Keywords: epistasis,genotype-phenotype,genetics,genomics,bioinformatics
Author-email: Luis Perez <lperezmo@users.noreply.github.com>
License: Unlicense
Requires-Python: >=3.10
Description-Content-Type: text/markdown; charset=UTF-8; variant=GFM
Project-URL: Homepage, https://github.com/lperezmo/epistasis-v2
Project-URL: Issues, https://github.com/lperezmo/epistasis-v2/issues
Project-URL: Repository, https://github.com/lperezmo/epistasis-v2

# epistasis-v2

High-performance Python library for fitting high-order epistatic interactions in genotype-phenotype maps. A clean-break rewrite of [harmslab/epistasis](https://github.com/harmslab/epistasis).
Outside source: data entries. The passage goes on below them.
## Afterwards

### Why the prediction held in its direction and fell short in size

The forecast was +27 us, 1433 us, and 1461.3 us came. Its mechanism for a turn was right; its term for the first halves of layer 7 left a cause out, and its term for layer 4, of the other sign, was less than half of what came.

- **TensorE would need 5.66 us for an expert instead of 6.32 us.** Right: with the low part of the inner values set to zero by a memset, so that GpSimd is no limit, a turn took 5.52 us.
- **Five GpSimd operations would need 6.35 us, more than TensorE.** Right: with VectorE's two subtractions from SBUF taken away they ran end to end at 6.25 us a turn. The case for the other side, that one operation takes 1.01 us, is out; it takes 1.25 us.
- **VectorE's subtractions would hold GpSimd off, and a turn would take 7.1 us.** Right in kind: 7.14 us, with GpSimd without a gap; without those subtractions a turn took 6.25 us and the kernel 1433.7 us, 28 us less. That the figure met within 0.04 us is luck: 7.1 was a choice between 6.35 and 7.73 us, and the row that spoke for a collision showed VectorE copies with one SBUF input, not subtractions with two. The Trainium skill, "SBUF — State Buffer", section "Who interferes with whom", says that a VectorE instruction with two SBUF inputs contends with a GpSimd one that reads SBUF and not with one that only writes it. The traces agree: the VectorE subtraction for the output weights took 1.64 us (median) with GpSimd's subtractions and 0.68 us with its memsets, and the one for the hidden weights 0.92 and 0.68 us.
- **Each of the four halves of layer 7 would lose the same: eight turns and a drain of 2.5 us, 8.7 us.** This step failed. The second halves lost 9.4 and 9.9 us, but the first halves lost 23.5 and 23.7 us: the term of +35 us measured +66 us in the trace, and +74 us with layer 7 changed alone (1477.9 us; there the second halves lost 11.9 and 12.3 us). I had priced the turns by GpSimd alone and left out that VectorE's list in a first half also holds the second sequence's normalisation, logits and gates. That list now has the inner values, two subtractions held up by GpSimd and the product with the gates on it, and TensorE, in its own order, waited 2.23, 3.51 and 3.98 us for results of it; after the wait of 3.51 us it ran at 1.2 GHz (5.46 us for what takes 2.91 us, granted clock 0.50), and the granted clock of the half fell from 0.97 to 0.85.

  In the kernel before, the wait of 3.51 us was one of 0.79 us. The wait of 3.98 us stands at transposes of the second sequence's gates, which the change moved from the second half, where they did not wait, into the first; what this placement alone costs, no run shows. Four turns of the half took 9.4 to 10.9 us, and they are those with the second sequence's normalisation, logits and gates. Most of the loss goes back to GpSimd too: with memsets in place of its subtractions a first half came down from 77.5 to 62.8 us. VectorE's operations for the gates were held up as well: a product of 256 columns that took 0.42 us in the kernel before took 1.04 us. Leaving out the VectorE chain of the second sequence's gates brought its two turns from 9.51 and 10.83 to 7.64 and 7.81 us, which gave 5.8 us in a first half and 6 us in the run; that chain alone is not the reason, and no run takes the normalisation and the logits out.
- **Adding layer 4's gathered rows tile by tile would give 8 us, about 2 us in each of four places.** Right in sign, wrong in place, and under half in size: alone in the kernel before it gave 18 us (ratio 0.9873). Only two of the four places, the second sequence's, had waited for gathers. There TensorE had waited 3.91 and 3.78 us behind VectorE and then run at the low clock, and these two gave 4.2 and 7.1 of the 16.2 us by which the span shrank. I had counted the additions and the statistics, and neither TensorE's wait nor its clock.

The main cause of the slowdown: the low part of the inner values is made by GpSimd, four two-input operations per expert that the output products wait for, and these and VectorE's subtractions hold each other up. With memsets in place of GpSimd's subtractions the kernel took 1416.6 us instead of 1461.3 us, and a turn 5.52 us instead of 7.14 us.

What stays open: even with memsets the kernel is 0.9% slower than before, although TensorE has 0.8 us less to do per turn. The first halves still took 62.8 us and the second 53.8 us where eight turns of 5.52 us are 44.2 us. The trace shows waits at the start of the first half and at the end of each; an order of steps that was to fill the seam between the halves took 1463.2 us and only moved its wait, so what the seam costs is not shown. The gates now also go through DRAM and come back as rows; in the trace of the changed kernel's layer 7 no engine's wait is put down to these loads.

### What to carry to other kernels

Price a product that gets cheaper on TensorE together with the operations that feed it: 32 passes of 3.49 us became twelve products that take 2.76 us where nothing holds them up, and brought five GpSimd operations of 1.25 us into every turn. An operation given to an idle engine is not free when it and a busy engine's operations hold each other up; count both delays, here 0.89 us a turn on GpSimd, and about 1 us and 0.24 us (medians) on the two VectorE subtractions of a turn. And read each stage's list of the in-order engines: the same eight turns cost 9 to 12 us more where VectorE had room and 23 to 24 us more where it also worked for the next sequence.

**Status: alpha.** Phase 1 port complete; Phase 2 Rust kernel and Phase 3 FWHT / sparse paths still to come.

## What changed from v1

- Rust hot-path kernels via PyO3 (`epistasis._core`) instead of a shipped Cython `.c` blob.
- `uv` + `maturin` build. `pyproject.toml` only; no `setup.py`.
- Python 3.10 through 3.13. Older interpreters dropped.
- Type hints on the public API; `mypy --strict` in CI.
- Composition over `@use_sklearn` MRO injection. Concrete models hold an sklearn estimator as an attribute and forward calls explicitly, which unlocks modern sklearn (>=1.2) that broke the v1 trick when `normalize=` was removed.
- Walsh-Hadamard fast-path for Hadamard-encoded OLS fits (Phase 3, not yet landed).
- Sparse design matrix path for Lasso / ElasticNet at high order (Phase 3).
- Coordinated rewrite of the [gpmap](https://github.com/harmslab/gpmap) dependency as [gpmap-v2](https://github.com/lperezmo/gpmap-v2). Consumes `binary_packed` (uint8 2D) and `encoding_table` with `site_index` instead of the deprecated `genotype_index`.
- No backward compatibility with v1. Pin the v1 package if you need that behavior.

## Repository layout

```
epistasis-v2/
├── pyproject.toml          uv + maturin build, ruff + mypy + pytest config
├── Cargo.toml              Rust workspace
├── python/epistasis/       Python source (installed as `epistasis`)
├── crates/epistasis-core/  Rust crate, exposed as `epistasis._core`
├── tests/                  pytest suite
├── benches/                pytest-benchmark + criterion (Phase 2+)
├── docs/                   Sphinx docs (Phase 5)
├── .github/workflows/      CI (lint, test, matrix) + release (semantic-release, maturin wheels, PyPI OIDC)
├── CHANGELOG.md            generated by python-semantic-release
└── CONTRIBUTING.md         commit conventions, dev workflow
```

## Installation (dev)

Requires Python >= 3.10 and a Rust toolchain. `gpmap-v2` is pulled from PyPI.

```bash
uv sync
uv run maturin develop --release
uv run pytest
```

For lint and type-check:

```bash
uv run ruff check .
uv run ruff format --check .
uv run mypy python/epistasis
```

## Current progress

Phase 0 (scaffold) and Phase 1 (port) complete.

Ported modules:

- `epistasis.mapping` (sites, coefficients, `EpistasisMap`)
- `epistasis.matrix` (encoded vectors, design matrix, NumPy backend)
- `epistasis.exceptions` (`EpistasisError`, `XMatrixError`, `FittingError`)
- `epistasis.utils` (`genotypes_to_X`)
- `epistasis.models.base` (`AbstractEpistasisModel`, `EpistasisBaseModel`)
- `epistasis.models.linear` (`EpistasisLinearRegression` with analytic coefficient standard errors, `EpistasisRidge`, `EpistasisLasso`, `EpistasisElasticNet`)
- `epistasis.models.nonlinear` (`EpistasisNonlinearRegression`, `FunctionMinimizer`; `power` and `spline` variants deferred)
- `epistasis.models.classifiers` (`EpistasisLogisticRegression`; LDA, QDA, Gaussian Process, and GMM deferred)
- `epistasis.simulate` (`simulate_linear_gpm`, `simulate_random_linear_gpm`)
- `epistasis.stats` (Pearson, R^2, RMSD, SS residuals, AIC, `split_gpm`)
- `epistasis.validate` (`k_fold`, `holdout`)
- `epistasis.sampling.bayesian` (`BayesianSampler` via emcee 3)

Pending:

- Rust kernels for `build_model_matrix`, `encode_vectors`, FWHT fast path (Phase 2)
- Sparse design matrix path for Lasso / ElasticNet (Phase 3)
- `power.py` and `spline.py` nonlinear variants
- Remaining classifier implementations if demand surfaces
- ReadTheDocs build

## Contributing

See [CONTRIBUTING.md](CONTRIBUTING.md). Commits follow [Conventional Commits](https://www.conventionalcommits.org/); releases and the changelog are automated by `python-semantic-release`.

## License

Unlicense (public domain). See [UNLICENSE](UNLICENSE).